- GIVEN INFORMATION
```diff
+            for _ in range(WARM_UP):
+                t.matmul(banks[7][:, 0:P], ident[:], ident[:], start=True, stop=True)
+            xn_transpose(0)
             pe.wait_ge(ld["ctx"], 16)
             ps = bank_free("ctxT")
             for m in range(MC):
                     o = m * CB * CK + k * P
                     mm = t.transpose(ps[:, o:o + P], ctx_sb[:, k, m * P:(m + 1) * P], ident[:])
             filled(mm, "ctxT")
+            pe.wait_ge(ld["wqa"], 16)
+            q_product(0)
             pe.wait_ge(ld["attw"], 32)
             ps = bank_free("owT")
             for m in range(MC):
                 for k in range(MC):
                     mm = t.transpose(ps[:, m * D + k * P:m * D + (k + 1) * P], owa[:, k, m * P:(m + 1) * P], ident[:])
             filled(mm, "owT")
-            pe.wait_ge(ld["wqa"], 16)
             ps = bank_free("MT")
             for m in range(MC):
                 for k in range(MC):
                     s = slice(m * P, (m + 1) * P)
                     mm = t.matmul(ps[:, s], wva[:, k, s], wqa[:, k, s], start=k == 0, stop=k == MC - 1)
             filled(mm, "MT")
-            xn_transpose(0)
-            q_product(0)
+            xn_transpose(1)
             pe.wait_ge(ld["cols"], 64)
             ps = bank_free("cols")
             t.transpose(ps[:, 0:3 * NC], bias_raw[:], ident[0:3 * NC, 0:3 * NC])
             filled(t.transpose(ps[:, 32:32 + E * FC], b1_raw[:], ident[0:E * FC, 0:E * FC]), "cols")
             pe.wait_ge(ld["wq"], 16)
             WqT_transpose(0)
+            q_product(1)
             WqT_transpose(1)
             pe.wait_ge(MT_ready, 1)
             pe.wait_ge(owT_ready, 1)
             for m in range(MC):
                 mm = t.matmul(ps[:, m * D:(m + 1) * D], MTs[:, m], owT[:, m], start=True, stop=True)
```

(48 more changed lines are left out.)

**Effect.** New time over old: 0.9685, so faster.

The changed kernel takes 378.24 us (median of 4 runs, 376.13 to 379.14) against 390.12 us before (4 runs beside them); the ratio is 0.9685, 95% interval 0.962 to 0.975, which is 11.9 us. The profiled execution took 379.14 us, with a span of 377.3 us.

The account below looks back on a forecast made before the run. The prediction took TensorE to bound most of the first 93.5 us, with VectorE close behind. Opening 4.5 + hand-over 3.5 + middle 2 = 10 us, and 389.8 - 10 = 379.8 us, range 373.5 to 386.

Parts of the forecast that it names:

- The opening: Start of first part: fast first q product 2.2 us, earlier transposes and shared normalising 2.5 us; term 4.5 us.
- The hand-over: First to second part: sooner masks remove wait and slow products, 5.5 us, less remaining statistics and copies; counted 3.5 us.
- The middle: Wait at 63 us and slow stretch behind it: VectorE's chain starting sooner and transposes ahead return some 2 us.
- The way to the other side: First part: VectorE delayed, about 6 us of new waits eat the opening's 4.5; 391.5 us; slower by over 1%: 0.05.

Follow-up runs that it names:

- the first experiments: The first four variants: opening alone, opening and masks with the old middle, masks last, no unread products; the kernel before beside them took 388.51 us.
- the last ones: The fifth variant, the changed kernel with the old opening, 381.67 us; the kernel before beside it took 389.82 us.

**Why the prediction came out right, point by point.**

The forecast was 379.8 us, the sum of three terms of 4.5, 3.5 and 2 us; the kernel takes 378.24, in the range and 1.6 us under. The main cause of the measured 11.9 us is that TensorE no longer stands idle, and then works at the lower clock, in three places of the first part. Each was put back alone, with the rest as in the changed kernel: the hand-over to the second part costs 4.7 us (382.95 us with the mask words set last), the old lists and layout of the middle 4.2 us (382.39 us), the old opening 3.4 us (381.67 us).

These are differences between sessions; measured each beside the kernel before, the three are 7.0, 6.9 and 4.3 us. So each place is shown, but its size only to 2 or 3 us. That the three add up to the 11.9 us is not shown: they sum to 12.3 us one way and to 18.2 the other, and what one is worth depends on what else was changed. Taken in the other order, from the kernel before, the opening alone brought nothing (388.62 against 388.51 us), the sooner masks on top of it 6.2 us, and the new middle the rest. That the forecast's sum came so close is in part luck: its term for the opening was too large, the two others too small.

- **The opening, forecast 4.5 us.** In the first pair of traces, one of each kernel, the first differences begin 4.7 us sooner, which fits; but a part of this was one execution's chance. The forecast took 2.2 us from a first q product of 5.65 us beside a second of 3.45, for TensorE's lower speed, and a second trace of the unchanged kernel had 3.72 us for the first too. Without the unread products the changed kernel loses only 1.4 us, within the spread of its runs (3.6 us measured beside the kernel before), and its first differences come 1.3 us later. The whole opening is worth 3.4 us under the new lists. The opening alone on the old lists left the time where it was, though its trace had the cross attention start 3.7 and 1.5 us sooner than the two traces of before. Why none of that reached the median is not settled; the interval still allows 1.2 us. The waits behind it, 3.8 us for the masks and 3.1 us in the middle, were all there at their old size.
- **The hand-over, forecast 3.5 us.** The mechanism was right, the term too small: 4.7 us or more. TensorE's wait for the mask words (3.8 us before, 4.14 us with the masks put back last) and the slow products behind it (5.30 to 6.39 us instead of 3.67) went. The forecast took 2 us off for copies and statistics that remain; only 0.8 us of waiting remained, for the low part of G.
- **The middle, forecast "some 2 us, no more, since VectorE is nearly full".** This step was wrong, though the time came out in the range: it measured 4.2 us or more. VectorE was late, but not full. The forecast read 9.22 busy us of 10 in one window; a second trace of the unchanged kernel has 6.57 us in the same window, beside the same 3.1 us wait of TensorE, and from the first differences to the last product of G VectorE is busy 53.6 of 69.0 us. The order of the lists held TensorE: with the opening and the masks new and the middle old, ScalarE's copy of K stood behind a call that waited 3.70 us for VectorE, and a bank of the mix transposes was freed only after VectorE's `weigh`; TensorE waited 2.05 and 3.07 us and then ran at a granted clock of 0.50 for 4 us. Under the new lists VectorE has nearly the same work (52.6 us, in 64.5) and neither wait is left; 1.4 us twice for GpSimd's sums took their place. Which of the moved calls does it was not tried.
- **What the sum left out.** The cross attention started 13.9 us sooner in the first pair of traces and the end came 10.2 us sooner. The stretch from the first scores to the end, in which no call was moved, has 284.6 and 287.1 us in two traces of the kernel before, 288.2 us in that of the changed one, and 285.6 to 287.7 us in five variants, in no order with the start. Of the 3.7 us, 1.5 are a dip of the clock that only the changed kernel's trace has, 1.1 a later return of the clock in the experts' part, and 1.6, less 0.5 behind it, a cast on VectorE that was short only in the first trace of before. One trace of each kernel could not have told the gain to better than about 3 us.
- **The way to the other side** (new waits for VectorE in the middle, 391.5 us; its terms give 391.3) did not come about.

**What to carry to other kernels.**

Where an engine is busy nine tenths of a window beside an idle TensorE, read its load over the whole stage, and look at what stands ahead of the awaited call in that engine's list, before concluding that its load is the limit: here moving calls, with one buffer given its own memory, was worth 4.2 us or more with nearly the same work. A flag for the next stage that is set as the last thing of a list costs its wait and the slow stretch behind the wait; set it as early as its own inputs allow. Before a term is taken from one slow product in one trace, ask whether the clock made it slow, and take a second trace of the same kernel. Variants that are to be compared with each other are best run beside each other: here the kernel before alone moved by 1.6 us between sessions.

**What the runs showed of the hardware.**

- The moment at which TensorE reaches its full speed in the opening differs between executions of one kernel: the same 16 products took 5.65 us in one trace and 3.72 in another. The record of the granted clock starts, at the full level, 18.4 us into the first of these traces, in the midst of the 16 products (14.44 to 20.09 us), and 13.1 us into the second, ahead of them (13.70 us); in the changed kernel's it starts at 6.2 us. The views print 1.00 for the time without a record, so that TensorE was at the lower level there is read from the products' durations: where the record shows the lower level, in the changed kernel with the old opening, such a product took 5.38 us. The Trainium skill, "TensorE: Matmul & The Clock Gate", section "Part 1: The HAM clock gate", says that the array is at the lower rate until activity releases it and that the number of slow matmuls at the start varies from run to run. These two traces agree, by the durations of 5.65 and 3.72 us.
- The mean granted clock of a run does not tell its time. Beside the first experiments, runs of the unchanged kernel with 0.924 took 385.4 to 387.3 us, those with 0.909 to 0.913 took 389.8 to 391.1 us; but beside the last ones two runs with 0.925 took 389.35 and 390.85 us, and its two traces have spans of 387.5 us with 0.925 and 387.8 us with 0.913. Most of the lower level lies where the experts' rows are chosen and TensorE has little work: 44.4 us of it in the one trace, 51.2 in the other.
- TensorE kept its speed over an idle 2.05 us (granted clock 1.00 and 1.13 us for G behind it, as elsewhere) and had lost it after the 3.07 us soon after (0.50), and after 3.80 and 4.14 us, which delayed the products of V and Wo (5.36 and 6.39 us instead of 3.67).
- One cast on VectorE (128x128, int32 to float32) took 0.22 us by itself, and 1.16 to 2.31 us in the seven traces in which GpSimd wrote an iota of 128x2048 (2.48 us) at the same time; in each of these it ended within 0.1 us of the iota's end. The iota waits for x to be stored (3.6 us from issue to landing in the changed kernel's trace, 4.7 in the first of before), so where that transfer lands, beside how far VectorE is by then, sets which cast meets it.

- WHAT TO PRODUCE
Would you copy every line of the entries that includes the word "statistics"?

- RESPONSE
- The hand-over: First to second part: sooner masks remove wait and slow products, 5.5 us, less remaining statistics and copies; counted 3.5 us.
- **The hand-over, forecast 3.5 us.** The mechanism was right, the term too small: 4.7 us or more. TensorE's wait for the mask words (3.8 us before, 4.14 us with the masks put back last) and the slow products behind it (5.30 to 6.39 us instead of 3.67) went. The forecast took 2 us off for copies and statistics that remain; only 0.8 us of waiting remained, for the low part of G.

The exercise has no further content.